_WHAT YOU HAVE TO DO_
From the entries that follow, copy exactly the lines beginning at the line holding "2%, DMA 1% |" and continuing through the line holding "- within 0.2%: Whole".

_RECORDED DATA_
***

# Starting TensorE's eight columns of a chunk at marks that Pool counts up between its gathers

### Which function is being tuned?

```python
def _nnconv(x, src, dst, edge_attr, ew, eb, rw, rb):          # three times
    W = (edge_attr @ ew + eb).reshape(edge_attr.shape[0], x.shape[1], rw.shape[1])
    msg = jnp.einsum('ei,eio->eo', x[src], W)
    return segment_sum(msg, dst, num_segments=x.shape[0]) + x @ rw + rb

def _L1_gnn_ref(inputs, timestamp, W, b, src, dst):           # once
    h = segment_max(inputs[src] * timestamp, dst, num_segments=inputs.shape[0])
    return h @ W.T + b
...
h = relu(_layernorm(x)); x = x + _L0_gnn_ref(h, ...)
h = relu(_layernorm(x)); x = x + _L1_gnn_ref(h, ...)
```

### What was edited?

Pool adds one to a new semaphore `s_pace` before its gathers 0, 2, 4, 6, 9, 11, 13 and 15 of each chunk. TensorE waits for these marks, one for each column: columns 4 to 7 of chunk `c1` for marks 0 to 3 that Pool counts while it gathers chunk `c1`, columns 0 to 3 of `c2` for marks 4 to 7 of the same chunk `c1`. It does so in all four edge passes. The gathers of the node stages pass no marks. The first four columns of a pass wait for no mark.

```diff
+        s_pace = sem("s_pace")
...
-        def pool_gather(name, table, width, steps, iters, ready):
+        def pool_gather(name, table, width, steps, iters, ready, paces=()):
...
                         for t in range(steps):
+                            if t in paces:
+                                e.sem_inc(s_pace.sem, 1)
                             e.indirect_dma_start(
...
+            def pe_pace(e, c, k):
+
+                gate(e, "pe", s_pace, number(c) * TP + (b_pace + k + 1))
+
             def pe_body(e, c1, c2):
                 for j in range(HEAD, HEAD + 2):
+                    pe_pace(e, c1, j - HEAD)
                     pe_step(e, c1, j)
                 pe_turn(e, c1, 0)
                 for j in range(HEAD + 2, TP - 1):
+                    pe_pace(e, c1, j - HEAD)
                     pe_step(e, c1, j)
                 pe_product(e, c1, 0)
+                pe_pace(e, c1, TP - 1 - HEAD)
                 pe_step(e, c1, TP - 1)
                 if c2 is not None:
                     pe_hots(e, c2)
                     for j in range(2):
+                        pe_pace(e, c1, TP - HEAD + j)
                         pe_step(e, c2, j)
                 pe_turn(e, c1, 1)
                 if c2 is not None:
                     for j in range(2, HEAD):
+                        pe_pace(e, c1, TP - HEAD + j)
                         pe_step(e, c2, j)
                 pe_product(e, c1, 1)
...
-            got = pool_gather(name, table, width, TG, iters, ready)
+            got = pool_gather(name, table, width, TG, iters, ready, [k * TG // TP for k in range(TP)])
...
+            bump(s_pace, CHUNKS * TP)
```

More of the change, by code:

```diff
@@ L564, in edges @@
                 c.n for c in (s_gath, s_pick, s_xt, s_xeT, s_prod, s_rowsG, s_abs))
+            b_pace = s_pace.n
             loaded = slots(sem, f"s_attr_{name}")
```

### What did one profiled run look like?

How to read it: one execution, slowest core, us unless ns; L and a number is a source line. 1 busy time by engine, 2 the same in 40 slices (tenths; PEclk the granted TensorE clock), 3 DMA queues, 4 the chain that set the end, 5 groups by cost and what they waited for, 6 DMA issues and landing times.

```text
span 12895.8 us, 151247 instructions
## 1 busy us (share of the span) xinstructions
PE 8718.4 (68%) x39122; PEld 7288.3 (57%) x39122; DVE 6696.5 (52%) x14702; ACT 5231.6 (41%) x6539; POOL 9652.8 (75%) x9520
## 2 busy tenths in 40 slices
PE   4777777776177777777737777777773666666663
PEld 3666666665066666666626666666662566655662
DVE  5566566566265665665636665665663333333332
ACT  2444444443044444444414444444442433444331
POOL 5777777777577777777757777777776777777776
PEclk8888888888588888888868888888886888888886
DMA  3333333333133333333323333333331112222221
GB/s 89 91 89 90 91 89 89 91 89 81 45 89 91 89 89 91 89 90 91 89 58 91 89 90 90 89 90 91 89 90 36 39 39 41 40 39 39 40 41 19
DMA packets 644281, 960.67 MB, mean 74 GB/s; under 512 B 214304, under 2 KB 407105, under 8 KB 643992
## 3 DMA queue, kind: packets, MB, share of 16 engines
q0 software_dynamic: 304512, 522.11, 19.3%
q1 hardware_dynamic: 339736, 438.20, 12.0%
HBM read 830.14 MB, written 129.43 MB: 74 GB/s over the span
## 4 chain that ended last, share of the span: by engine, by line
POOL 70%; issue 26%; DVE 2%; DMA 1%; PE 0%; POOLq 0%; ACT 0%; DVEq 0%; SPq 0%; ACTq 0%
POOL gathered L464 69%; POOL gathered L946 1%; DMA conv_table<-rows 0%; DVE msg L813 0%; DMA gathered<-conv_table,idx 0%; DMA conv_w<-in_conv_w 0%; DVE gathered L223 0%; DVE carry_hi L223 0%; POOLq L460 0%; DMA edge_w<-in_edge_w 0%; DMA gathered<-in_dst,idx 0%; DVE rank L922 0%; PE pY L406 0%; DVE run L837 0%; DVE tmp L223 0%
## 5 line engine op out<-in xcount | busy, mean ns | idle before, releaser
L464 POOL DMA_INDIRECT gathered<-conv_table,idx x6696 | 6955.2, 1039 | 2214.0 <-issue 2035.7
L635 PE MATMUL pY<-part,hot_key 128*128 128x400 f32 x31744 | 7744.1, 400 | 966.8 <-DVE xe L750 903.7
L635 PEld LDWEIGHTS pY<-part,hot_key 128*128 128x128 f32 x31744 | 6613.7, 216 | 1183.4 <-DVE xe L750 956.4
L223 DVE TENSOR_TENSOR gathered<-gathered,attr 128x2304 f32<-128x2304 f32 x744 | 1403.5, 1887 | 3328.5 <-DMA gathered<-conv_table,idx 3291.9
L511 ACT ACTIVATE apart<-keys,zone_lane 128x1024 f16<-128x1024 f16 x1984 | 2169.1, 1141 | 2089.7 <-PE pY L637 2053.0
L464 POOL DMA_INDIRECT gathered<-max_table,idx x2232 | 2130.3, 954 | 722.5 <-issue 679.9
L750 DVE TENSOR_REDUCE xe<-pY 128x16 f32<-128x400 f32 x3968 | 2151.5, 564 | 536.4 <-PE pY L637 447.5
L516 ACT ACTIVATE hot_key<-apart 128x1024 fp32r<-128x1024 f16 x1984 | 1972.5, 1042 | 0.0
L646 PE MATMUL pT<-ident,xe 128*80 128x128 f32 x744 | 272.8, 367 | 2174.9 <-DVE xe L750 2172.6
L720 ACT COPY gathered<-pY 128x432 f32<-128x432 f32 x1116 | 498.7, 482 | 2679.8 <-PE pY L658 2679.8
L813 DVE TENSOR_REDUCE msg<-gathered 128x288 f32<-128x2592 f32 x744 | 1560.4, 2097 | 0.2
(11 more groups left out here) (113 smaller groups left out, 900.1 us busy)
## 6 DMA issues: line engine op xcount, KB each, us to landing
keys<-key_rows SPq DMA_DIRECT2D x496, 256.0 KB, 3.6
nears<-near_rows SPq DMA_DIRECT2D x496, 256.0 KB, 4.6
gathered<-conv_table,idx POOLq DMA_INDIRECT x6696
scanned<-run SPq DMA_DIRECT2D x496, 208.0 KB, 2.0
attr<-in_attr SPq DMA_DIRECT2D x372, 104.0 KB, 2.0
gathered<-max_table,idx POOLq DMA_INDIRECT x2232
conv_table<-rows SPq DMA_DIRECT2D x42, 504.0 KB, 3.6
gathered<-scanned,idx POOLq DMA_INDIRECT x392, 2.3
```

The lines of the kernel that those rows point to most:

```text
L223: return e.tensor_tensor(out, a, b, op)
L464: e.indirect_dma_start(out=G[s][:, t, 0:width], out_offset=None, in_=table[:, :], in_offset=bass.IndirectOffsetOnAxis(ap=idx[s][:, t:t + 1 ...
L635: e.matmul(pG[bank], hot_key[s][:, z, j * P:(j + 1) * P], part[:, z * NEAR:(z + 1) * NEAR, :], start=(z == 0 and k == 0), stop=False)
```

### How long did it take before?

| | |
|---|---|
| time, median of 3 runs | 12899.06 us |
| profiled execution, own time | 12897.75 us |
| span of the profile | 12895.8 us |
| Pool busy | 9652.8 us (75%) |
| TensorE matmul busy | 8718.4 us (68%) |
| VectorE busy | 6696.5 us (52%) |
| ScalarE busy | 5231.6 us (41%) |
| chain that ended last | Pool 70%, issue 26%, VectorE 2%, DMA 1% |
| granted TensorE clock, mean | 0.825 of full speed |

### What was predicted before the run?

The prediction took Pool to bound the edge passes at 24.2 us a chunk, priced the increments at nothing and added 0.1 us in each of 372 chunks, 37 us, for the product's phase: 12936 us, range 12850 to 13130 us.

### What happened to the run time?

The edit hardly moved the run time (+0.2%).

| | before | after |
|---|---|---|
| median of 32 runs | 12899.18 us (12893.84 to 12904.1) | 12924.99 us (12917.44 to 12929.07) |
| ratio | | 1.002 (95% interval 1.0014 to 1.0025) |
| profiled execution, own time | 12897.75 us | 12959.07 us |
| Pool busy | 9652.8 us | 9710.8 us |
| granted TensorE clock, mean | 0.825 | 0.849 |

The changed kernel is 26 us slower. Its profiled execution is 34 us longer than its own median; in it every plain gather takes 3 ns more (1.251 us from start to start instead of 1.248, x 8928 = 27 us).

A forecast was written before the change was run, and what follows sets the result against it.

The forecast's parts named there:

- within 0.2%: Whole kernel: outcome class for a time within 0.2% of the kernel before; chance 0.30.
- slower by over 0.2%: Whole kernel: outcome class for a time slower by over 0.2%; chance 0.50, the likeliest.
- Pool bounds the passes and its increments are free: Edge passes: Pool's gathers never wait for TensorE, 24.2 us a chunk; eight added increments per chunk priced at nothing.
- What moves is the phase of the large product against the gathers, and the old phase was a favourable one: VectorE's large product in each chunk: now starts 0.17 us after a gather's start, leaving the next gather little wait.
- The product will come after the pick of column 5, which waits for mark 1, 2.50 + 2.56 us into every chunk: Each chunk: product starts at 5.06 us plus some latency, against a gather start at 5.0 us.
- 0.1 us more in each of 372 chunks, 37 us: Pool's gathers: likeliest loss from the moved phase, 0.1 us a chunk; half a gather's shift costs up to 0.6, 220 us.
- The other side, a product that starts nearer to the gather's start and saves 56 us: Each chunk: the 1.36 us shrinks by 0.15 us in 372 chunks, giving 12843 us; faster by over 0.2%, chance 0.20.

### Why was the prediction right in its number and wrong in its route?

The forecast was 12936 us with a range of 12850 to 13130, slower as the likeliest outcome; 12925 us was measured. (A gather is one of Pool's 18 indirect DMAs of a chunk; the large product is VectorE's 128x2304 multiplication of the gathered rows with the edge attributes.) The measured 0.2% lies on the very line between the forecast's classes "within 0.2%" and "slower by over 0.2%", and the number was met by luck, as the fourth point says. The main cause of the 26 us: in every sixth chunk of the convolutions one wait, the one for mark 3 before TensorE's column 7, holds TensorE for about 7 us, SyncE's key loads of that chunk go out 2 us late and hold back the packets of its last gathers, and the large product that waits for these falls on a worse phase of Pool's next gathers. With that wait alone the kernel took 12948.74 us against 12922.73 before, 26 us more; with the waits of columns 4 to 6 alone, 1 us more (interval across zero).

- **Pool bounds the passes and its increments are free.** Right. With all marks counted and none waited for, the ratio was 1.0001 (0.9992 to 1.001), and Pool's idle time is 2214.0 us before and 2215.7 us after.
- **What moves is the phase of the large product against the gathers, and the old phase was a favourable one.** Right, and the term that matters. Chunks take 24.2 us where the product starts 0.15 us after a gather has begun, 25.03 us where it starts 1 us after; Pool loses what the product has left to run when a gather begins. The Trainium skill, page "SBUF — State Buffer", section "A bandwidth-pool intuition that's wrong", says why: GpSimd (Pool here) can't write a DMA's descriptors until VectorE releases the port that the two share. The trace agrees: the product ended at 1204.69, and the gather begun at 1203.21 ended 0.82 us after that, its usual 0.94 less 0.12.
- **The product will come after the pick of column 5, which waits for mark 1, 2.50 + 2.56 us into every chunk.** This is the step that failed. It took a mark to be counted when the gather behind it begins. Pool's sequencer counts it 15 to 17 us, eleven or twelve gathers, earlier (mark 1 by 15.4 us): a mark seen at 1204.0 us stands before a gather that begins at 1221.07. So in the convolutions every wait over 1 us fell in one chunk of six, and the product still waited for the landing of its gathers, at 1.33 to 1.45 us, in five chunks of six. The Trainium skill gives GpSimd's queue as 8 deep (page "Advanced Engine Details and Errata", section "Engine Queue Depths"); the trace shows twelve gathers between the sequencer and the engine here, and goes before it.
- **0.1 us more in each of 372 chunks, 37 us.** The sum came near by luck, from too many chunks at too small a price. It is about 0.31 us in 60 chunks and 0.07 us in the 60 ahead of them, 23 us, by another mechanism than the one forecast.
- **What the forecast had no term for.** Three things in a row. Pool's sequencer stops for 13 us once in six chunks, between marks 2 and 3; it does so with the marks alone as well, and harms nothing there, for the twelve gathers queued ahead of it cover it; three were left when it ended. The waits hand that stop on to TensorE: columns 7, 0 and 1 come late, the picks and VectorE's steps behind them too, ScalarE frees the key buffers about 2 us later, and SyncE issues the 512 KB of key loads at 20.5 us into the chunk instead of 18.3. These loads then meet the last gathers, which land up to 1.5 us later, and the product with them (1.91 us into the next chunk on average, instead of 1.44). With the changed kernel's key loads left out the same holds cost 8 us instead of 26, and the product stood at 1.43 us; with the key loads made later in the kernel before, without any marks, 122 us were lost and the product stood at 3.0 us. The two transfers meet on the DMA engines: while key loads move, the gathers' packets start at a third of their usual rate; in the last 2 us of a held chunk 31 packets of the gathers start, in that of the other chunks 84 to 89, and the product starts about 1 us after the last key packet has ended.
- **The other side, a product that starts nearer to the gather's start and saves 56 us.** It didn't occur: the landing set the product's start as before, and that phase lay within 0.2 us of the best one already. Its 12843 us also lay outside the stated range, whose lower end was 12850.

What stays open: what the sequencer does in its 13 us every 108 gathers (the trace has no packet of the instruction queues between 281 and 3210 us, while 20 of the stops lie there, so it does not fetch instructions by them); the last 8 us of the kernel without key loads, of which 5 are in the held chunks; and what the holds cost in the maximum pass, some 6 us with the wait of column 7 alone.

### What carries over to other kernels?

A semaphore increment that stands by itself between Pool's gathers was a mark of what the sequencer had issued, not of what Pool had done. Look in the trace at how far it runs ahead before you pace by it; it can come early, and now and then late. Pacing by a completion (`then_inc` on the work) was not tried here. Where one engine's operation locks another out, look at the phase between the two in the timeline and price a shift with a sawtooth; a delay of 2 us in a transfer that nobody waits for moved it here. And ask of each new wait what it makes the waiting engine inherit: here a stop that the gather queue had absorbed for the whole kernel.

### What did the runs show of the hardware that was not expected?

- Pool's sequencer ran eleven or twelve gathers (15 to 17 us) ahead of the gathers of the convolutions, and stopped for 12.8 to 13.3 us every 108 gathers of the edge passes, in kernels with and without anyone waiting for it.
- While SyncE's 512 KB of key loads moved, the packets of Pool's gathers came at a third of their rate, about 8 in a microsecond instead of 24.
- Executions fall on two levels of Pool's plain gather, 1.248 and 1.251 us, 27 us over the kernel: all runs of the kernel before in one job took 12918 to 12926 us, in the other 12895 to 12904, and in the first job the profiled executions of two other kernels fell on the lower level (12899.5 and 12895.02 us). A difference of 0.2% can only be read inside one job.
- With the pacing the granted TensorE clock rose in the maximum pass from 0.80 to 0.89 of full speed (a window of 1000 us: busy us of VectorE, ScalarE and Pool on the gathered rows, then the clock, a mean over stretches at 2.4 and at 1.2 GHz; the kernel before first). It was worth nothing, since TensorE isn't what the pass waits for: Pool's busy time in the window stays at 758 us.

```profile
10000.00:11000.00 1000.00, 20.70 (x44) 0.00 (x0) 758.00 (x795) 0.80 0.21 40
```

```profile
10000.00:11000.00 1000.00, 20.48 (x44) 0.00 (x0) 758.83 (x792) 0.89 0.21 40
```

***

_RESULT OF THE EXERCISE_
| chain that ended last | Pool 70%, issue 26%, VectorE 2%, DMA 1% |
| granted TensorE clock, mean | 0.825 of full speed |

### What was predicted before the run?

The prediction took Pool to bound the edge passes at 24.2 us a chunk, priced the increments at nothing and added 0.1 us in each of 372 chunks, 37 us, for the product's phase: 12936 us, range 12850 to 13130 us.

### What happened to the run time?

The edit hardly moved the run time (+0.2%).

| | before | after |
|---|---|---|
| median of 32 runs | 12899.18 us (12893.84 to 12904.1) | 12924.99 us (12917.44 to 12929.07) |
| ratio | | 1.002 (95% interval 1.0014 to 1.0025) |
| profiled execution, own time | 12897.75 us | 12959.07 us |
| Pool busy | 9652.8 us | 9710.8 us |
| granted TensorE clock, mean | 0.825 | 0.849 |

The changed kernel is 26 us slower. Its profiled execution is 34 us longer than its own median; in it every plain gather takes 3 ns more (1.251 us from start to start instead of 1.248, x 8928 = 27 us).

A forecast was written before the change was run, and what follows sets the result against it.

The forecast's parts named there:

- within 0.2%: Whole kernel: outcome class for a time within 0.2% of the kernel before; chance 0.30.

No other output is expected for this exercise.